What is expected:
Nothing but a number is needed here; count the lines of the listing that include "einsum".
*** Opening of Material provided ***
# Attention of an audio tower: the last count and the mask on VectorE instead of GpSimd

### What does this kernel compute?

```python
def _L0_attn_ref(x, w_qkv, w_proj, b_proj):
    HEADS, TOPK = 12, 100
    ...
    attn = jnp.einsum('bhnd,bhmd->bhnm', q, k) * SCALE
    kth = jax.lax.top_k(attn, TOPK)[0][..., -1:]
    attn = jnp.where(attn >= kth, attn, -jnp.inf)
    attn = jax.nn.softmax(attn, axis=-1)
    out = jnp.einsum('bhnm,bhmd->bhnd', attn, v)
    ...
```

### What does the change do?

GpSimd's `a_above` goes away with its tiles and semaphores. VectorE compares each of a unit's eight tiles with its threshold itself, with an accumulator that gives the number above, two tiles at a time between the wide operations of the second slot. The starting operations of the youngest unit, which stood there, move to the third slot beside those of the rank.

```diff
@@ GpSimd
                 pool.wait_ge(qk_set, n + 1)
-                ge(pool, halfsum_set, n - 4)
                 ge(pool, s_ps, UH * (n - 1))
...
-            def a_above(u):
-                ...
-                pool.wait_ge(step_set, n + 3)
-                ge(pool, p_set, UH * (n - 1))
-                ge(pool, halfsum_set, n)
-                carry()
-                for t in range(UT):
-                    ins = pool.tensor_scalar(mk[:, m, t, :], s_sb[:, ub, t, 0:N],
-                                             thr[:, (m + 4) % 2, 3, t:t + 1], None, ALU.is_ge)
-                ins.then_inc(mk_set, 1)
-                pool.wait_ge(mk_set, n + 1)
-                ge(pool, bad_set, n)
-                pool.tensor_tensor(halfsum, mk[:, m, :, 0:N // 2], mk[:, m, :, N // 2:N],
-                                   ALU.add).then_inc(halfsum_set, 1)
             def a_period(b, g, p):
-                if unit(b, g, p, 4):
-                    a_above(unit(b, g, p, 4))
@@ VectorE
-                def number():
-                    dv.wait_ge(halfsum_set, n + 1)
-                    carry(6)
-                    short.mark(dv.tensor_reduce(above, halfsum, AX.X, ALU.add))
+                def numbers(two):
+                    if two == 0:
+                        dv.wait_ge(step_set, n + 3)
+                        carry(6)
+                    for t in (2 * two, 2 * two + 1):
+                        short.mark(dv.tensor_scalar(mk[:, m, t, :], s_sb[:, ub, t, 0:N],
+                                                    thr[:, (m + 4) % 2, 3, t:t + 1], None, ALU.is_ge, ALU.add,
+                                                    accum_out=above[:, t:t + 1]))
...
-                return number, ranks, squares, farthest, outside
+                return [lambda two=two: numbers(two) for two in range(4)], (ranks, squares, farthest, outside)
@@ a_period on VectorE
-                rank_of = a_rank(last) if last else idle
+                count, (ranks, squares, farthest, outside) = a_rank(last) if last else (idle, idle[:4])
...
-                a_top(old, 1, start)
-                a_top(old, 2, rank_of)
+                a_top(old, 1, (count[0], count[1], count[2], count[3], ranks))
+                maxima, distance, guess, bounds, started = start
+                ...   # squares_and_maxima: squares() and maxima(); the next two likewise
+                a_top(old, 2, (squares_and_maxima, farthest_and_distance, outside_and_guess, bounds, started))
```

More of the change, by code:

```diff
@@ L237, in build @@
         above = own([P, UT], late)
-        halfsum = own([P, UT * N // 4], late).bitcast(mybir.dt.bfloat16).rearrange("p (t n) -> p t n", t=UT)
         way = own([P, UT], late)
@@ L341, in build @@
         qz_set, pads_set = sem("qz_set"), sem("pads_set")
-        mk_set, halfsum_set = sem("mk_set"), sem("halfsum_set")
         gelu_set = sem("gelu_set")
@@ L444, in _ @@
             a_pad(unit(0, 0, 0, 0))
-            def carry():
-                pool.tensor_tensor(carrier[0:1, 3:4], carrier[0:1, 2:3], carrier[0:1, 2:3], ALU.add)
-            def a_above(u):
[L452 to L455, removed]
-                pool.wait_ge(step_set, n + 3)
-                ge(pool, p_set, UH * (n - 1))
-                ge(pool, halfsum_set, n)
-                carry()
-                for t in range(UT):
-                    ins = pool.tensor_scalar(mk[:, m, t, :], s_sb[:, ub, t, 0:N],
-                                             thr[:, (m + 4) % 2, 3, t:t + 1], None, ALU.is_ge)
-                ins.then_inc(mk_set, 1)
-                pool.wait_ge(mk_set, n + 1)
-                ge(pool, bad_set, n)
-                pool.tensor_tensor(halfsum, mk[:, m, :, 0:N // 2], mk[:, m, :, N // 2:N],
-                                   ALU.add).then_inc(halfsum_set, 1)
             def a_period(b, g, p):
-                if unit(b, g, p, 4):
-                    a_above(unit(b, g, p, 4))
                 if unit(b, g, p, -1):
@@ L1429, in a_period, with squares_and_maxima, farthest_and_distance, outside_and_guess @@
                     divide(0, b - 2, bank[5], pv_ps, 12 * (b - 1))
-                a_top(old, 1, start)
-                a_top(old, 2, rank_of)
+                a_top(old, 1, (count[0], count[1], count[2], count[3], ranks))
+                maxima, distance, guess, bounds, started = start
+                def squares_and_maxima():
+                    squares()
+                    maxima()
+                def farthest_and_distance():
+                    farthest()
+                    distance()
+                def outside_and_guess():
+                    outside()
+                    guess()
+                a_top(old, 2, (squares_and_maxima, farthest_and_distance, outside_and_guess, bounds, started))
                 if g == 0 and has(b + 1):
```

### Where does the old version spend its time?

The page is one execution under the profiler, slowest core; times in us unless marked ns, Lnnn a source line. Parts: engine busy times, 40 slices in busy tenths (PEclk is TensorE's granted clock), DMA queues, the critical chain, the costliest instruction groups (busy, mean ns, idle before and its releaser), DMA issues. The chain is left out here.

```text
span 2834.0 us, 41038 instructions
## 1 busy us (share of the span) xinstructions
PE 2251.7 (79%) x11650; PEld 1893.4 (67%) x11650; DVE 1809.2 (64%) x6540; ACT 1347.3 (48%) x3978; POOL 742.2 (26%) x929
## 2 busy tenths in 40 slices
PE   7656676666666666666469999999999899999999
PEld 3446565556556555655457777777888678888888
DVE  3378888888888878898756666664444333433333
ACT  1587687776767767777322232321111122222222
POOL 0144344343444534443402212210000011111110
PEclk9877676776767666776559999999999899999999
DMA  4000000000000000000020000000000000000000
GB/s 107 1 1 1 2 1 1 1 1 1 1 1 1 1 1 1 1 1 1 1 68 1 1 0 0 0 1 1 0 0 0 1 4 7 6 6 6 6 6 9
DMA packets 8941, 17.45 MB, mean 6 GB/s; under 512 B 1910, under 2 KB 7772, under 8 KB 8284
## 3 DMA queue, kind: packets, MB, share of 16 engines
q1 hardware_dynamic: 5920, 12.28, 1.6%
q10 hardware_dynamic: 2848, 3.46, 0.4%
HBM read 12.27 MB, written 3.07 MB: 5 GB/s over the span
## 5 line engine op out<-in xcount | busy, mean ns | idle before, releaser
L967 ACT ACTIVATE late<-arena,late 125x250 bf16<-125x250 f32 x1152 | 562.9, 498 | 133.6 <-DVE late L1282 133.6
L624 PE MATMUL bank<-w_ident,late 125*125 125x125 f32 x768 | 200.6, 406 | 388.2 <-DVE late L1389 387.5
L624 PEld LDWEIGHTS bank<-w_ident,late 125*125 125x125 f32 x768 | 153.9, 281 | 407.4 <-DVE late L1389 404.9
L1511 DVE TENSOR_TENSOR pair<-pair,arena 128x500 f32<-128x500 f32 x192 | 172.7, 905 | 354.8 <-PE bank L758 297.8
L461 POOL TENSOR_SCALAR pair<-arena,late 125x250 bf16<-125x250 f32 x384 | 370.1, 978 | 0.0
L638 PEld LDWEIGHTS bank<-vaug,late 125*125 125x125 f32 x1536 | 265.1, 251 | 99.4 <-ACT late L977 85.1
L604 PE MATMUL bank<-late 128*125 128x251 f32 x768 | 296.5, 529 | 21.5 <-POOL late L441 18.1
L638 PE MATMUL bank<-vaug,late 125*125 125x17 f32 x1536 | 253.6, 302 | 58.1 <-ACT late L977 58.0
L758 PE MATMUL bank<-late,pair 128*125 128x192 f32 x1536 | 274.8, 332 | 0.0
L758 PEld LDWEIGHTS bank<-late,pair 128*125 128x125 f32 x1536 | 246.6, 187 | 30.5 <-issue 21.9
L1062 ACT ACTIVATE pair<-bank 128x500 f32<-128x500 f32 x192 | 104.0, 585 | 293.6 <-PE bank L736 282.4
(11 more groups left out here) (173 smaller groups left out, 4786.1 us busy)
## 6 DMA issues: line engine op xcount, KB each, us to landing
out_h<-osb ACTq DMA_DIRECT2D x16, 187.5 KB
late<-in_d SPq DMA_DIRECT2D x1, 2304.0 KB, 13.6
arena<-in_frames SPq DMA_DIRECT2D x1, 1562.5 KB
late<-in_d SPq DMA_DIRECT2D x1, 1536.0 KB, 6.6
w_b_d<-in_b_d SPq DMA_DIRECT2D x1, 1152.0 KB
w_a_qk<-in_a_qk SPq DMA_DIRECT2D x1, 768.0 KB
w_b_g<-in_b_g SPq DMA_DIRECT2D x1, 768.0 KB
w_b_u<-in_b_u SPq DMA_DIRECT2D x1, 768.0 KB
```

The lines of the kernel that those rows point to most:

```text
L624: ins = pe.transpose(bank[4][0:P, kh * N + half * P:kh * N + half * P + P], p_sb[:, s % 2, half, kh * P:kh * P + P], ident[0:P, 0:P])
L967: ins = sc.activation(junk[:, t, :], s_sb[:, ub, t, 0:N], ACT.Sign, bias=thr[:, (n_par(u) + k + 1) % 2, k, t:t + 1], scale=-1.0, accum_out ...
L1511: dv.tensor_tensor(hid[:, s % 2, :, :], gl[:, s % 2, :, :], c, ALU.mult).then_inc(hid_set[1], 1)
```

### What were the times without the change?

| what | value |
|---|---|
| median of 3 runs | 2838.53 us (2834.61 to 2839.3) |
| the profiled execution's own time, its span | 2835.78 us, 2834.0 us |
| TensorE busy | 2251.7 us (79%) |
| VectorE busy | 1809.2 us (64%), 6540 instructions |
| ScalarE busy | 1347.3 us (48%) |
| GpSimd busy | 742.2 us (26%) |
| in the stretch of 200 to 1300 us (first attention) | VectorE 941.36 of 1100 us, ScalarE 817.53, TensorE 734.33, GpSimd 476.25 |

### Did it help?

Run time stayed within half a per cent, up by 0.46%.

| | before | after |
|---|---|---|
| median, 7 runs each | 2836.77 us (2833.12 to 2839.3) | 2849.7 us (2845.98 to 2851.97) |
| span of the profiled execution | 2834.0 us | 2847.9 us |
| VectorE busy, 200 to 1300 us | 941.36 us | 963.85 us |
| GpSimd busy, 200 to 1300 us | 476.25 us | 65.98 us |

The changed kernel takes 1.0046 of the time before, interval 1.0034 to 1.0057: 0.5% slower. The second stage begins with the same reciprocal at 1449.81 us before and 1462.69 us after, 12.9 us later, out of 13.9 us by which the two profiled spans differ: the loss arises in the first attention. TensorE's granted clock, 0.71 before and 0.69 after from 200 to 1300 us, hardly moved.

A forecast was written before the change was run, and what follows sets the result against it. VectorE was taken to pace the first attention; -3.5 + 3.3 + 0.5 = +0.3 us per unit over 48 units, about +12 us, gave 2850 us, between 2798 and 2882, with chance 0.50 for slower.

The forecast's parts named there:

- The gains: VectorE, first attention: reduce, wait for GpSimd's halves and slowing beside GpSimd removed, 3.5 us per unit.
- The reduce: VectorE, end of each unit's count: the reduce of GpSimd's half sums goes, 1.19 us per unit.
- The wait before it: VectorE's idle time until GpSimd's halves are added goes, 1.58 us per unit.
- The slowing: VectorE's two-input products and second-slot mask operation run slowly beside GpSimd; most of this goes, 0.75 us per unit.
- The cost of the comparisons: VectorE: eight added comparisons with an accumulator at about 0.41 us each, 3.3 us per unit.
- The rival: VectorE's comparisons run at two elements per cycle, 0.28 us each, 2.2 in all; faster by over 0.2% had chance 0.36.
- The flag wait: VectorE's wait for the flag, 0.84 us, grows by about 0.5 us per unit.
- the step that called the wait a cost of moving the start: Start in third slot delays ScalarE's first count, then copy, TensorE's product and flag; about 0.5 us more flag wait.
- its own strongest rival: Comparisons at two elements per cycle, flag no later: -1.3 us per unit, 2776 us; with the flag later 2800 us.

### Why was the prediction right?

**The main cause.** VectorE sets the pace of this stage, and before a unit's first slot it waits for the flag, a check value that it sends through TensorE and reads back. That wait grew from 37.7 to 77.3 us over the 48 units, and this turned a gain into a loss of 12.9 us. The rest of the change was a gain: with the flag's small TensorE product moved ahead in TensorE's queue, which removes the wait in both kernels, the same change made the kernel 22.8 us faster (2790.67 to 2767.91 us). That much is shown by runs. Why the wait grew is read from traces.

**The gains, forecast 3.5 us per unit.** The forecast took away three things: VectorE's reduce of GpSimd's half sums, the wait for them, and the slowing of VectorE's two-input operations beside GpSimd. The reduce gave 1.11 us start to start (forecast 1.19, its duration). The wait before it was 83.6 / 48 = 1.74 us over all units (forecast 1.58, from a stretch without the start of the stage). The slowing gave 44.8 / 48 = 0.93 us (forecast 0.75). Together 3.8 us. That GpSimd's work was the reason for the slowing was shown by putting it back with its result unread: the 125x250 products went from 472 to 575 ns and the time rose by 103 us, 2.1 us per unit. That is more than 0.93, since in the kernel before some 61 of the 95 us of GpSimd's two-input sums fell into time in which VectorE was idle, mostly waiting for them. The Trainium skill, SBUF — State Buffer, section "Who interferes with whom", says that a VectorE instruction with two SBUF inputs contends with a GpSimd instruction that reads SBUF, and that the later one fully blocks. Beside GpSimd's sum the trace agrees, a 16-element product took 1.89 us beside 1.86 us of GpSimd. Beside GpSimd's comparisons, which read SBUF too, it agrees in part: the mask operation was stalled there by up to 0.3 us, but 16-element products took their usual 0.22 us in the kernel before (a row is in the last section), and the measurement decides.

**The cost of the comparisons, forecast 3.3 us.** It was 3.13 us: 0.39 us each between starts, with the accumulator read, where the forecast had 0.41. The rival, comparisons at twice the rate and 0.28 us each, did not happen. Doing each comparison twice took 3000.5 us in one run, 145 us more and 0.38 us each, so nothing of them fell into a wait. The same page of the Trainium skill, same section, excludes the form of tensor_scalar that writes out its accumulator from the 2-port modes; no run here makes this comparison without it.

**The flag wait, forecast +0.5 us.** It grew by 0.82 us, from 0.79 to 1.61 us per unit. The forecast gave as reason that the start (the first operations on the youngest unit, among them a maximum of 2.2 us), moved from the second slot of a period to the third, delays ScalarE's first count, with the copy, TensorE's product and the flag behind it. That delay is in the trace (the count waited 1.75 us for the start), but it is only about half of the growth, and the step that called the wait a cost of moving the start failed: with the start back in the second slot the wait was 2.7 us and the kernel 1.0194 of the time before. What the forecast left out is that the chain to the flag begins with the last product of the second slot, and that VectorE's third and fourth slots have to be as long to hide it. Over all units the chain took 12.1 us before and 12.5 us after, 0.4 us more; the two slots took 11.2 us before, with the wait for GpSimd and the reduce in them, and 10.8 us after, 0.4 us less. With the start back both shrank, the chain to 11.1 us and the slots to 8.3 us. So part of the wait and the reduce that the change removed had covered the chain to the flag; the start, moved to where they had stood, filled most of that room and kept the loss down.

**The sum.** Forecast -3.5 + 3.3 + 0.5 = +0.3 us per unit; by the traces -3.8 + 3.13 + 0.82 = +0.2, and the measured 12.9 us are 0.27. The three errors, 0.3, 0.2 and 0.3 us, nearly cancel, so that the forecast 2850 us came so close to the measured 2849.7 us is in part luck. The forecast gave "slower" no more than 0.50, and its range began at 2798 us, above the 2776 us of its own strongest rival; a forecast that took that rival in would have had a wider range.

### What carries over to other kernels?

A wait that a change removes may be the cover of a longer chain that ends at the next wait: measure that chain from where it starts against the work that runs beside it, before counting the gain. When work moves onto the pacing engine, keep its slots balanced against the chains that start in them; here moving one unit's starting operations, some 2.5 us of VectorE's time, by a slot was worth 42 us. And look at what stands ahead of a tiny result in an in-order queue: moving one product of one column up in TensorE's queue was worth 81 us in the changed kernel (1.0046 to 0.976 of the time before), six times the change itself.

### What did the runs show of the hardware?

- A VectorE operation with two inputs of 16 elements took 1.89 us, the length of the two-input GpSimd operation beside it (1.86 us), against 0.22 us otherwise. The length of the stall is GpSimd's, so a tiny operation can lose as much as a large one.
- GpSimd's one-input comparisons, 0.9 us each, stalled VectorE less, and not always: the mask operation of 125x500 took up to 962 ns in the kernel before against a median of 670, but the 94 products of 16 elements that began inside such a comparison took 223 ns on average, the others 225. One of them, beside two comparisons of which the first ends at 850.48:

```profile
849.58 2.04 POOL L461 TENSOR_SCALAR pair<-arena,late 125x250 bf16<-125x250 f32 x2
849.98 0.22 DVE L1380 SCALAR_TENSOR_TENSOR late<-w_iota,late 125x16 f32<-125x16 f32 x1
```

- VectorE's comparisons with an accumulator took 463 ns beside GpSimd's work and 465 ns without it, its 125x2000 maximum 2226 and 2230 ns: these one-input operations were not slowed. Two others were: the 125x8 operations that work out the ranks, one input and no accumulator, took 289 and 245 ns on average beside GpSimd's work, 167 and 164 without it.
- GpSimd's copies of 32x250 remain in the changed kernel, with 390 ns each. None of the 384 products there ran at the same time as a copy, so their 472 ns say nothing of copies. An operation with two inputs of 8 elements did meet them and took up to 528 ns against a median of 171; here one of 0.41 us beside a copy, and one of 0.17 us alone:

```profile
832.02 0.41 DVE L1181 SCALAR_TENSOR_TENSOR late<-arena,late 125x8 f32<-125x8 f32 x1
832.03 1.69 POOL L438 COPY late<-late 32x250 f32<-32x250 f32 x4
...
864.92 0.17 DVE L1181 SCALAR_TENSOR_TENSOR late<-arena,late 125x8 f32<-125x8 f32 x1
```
*** Close of Material provided ***
Task response:
2